Поручик сделал несколько шагов вперед, гремя по дощатому полу. От сладкого комнатного тепла голова его закружилась, Хотелось повалиться на пол и больше не вставать. Только бы никто не трогал и не мешал.
Кристич, уже выпивший чарку водки, строго выговаривал подчиненному:
— Тебе поручен надзор за важным государевым преступником, ты понимаешь? Это же какое дело. Это значит, что в случае неповиновения с его злодейской стороны, ты должон употребить всю полноту данной тебе власти. Вплоть до открытия стрельбы. А он у тебя гуляет повсюду, как вполне свободный. И даже осмелился забрести в трактир, где я обедаю. Это как мне понимать? Отвечай, морда!
— Перестаньте паясничать, пристав! — вмешался Сухинов. — Я вам заявляю официально, что болен. Мне требуется отдых и помощь врача. В таком состоянии я дальше не поеду.
Кристич на него даже не взглянул, налил стопку, выпил, почмокал губами. Потом нанизал на вилку ломоть осетрины и отправил в рот. Жевал он неторопливо и с отрешенным выражением лица, будто совершал некий религиозный обряд.
Сухинов молча ждал.
— Изволили заболеть? — обратился наконец к нему Кристич. — И ехать далее не желаете? Ай-яй! Вот беда-то. Как же мы объясним начальству, если без вас вернемся? Ведь нас за это не помилуют. Да не трясись ты так, Мотовилов, может, их благородие еще передумают.
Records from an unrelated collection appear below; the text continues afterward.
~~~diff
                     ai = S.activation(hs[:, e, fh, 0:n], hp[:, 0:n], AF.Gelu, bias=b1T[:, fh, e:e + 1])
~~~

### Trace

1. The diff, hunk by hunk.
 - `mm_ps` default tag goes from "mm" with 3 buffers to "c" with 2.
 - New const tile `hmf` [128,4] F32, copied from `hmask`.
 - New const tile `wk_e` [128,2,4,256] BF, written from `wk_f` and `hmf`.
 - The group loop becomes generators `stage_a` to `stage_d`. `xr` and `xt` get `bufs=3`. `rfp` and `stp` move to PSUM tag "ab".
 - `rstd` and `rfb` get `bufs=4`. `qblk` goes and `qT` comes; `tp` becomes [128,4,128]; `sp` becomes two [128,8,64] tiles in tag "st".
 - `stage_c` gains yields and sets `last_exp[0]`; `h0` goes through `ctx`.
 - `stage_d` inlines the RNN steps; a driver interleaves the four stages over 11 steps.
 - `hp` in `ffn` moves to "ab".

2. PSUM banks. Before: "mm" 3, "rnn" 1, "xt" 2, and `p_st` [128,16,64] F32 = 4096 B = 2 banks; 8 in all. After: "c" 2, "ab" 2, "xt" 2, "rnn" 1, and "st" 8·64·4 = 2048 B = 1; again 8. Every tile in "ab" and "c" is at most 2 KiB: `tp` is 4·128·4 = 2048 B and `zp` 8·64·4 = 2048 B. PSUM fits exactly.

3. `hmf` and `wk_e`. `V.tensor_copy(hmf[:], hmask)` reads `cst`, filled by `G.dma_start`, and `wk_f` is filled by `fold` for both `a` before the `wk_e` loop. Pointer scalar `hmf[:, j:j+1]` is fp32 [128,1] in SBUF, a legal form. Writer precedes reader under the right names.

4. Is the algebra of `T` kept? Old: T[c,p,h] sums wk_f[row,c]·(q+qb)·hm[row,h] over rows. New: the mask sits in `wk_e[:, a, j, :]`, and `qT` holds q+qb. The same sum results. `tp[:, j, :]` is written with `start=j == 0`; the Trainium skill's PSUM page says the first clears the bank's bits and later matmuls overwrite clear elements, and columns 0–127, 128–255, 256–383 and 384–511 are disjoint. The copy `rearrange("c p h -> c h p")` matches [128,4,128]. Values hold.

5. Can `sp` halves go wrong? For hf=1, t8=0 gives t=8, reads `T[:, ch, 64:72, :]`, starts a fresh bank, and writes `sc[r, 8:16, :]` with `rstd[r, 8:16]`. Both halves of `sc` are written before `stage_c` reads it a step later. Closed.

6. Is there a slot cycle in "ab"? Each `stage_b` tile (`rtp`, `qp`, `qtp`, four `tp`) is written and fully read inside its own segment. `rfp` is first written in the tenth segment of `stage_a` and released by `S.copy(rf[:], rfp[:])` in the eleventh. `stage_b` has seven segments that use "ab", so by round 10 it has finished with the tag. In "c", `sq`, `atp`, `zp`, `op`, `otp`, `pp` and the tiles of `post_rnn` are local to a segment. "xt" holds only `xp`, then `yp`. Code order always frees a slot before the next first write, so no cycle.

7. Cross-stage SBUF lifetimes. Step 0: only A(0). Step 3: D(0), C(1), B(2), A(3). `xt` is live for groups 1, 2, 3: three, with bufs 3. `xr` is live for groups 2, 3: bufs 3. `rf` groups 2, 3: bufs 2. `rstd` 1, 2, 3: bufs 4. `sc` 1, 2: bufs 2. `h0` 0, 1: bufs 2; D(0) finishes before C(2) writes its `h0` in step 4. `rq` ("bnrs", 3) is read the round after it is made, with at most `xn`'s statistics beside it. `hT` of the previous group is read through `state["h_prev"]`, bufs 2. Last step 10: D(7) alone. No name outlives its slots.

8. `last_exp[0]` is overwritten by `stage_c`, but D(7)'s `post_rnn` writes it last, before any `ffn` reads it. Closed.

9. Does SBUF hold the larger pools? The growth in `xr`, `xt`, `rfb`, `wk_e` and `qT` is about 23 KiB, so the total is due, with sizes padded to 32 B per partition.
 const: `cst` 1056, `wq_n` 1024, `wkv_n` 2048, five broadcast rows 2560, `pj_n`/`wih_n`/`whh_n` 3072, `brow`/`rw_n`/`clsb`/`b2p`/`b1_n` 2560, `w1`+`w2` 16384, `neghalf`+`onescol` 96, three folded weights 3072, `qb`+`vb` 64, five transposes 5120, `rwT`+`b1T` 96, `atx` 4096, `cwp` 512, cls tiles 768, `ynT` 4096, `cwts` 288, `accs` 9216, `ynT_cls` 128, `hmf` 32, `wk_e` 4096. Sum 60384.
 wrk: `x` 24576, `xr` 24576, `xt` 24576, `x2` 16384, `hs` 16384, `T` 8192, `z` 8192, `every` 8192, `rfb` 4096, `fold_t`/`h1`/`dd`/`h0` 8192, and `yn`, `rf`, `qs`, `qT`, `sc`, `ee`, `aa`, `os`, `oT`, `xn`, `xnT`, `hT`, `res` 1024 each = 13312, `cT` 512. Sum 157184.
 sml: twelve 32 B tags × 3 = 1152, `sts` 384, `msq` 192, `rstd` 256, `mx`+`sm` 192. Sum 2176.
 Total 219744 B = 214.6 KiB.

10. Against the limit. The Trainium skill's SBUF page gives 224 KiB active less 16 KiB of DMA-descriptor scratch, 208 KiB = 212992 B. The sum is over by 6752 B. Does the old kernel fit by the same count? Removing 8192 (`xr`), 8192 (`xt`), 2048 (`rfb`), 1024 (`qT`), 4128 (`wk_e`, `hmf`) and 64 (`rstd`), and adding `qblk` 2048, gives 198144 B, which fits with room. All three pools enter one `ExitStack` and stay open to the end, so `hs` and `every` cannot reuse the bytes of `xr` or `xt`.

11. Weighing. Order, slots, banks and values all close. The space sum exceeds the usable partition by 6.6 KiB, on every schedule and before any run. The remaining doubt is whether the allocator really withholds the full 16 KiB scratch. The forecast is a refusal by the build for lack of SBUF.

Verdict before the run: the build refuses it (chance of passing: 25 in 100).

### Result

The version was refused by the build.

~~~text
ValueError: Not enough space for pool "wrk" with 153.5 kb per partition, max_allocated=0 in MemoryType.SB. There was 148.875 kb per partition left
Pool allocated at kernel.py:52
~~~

Кланяйся им в ножки, кланяйся, дурья голова! Умоляй ехать, не вели детушек наших сиротить.
Толстенький полицейский не мог понять: шутит или нет его суровый начальник, и впрямь, казалось, готов был упасть в ноги Сухинову. На его лице изобразилась вековечная растерянность униженного русского человека. Сухинов презрительно скривил губы, но сердце его уже гулко стучало в ребра. Кристич махнул еще стопку, отодвинул остывший борщ и вцепился зубами в сочную баранью кость.
— Повторяю, я болен и мне нужен отдых! — спокойно сказал Сухинов.
— А в яму не хоть?! — огрызнулся пристав совсем другим тоном. — Плетей для взбодрении отведать не хошь? Это можно устроить.
Сухинов, побледнев до синевы, качнулся к столу. Схватил нож и неуклюже двинулся на пристава. Лицо его было искажено гримасой гнева до неузнаваемости.
— Я тебя, каналья, положу с одного удара! — голос его рвался из глотки со свистом. — Всем тварям, подобным тебе, будет наука!
Если бы не оковы и болезнь — конец бы Кристичу. Он успел соскользнуть со стула и откатиться к стене. Насмерть ошпарил его черный кипяток сухиновского взгляда, и показалось на мгновение бедному Кристичу, что перед ним не узник со столовым ножом, а разъяренный ангел возмездия.